Engineering back-splicing-like sites for enhanced linear RNA expression.
Xialing Chen, Sufei Sun, Kaimeng Li, Hongchuan Zhao, Song Li, Zeen Shen, Wenxue Zhang, Min Zhu, Chengliang Gong, Xiaolong Hu
Abstract
Open AccessThe formation of linear RNAs and circRNAs from pre-RNAs is a competitive process. The factors that determine which type of RNA molecule is formed include the sequence of the pre-mRNA, the presence of regulatory elements, and the activity of RNA-binding proteins. In this study, multiple circRNAs were formed by introducing a Luc expression vector or in vitro transcribed Luc RNAs into three different cell lines: HepG2, BmN, and CIK cells. These models are widely used for studying hepatocellular carcinoma, silkworm molecular biology, and Ctenopharyngodon idellus-pathogen interactions. The existence of Luc-derived circRNAs was verified via reverse transcription‒PCR, Sanger sequencing, and reverse transcription‒rolling circle amplification.

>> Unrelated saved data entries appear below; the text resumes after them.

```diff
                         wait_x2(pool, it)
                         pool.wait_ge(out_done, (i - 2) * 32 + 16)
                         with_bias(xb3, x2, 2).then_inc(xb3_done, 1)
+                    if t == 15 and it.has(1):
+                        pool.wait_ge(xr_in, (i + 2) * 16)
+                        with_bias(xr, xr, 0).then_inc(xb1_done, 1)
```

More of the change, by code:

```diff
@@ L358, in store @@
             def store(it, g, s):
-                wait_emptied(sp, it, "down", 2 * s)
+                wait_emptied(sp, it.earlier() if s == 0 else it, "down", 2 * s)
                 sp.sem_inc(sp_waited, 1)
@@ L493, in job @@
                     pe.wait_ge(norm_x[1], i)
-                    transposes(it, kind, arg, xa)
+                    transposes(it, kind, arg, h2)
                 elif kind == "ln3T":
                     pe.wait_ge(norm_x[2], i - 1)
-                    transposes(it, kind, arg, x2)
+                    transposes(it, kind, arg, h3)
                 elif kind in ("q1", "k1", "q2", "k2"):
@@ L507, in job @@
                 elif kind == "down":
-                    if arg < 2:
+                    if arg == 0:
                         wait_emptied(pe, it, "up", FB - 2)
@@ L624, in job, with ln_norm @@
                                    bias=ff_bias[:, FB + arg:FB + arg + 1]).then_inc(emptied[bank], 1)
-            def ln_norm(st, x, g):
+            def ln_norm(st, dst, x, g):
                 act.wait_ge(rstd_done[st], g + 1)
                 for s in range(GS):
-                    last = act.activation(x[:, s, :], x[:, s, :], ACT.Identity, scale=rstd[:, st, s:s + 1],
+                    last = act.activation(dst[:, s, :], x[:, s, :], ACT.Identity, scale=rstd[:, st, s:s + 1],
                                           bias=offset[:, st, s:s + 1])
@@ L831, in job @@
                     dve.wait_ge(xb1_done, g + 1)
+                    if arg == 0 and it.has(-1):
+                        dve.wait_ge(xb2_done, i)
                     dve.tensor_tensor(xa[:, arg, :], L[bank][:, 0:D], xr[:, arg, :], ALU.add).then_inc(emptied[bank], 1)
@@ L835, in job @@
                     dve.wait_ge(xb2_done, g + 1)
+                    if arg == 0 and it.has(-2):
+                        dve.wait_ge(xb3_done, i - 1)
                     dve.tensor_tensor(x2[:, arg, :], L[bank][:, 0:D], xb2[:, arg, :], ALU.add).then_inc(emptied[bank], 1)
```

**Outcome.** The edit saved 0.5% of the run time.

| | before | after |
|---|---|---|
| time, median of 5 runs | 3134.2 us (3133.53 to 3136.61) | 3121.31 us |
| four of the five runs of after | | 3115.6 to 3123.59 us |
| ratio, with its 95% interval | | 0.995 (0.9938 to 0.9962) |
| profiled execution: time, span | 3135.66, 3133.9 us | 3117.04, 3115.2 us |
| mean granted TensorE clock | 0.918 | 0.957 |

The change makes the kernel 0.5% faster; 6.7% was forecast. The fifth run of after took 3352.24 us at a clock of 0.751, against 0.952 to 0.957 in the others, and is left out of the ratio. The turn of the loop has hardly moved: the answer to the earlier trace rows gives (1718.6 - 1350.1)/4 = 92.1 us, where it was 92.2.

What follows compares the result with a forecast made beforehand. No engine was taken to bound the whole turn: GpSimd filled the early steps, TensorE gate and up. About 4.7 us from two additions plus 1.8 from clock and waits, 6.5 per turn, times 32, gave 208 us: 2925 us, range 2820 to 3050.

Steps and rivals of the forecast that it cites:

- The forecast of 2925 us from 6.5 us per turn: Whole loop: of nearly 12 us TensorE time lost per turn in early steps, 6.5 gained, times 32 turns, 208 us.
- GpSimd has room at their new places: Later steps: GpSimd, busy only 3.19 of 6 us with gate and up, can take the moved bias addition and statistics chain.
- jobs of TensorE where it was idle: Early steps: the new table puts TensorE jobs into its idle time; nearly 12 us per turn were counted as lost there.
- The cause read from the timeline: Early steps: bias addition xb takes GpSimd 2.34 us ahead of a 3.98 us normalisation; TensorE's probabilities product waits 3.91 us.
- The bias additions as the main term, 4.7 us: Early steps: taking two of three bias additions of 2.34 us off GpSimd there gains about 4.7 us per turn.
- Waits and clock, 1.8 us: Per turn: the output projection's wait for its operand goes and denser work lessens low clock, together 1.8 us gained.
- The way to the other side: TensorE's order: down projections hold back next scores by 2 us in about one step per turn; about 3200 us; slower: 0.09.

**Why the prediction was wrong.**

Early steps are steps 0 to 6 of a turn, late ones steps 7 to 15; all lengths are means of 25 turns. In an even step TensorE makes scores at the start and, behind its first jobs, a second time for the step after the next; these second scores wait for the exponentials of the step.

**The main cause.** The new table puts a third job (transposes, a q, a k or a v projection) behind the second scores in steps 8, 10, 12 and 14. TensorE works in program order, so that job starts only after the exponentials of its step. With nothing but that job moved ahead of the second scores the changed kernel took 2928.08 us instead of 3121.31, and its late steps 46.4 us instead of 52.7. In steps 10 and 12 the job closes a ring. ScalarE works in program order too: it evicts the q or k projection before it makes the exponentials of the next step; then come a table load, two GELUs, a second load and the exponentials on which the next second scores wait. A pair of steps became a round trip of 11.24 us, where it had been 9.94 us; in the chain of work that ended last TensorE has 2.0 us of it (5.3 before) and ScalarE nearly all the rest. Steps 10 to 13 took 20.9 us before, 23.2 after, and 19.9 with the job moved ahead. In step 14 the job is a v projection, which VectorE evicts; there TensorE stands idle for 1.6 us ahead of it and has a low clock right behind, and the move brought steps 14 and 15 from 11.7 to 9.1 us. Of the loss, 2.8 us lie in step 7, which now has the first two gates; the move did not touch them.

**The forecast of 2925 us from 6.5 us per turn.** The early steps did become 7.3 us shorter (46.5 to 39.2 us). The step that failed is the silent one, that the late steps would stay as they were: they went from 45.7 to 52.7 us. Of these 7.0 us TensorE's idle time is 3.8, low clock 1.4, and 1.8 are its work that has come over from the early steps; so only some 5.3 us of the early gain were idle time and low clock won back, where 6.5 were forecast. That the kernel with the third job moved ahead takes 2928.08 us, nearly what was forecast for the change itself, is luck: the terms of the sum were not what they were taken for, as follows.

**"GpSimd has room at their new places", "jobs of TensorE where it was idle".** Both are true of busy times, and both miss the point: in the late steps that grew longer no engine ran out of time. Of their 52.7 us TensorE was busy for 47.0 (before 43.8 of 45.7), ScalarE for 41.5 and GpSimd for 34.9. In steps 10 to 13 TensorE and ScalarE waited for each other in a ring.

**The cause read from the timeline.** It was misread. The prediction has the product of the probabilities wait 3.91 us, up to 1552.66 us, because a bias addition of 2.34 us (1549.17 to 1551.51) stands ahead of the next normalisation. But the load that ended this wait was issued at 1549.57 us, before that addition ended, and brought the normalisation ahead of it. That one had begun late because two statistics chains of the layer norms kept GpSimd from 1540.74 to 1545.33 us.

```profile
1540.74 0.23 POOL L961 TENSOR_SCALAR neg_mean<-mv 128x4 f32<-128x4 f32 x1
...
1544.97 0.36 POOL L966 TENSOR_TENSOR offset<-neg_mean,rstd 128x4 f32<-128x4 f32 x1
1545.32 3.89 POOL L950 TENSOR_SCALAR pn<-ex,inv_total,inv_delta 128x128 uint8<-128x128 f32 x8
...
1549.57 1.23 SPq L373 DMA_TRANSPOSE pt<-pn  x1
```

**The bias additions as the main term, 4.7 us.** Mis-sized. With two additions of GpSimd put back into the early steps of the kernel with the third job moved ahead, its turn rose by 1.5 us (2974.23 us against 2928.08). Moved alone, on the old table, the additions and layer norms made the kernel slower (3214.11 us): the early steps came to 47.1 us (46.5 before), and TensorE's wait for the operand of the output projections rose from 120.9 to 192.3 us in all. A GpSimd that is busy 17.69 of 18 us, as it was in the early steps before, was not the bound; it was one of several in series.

Sequence analysis of the circRNA junction sites revealed that the back splicing-like (BSL) sites of these Luc-circRNAs were different from the canonical splice sites. Mutations at BSL sites can significantly reduce the expression levels of Luc-derived circRNAs and increase the expression levels of Luc mRNA in cells. Furthermore, luciferase activity was significantly increased in BSL site mutation-transfected cells. In addition, the efficiency of circRNA formation was reduced, and the corresponding RNAs were increased in cells infected with recombinant baculoviruses with BSL site mutations. Furthermore, the silencing of circRNA formation-related protein genes significantly reduced the expression efficiency of Luc-derived circRNAs and significantly increased the expression level of Luc. These studies provide valuable insights into the regulation of BSL-mediated gene expression and contribute to the development of more efficient and targeted gene expression systems. KEY POINTS: • Exogenous genes that enter cultured cells can be spliced. • A change in the BSL site of an exogenous gene could improve its expression. • The regulation of BSL sites could be used to develop a method for efficient gene expression.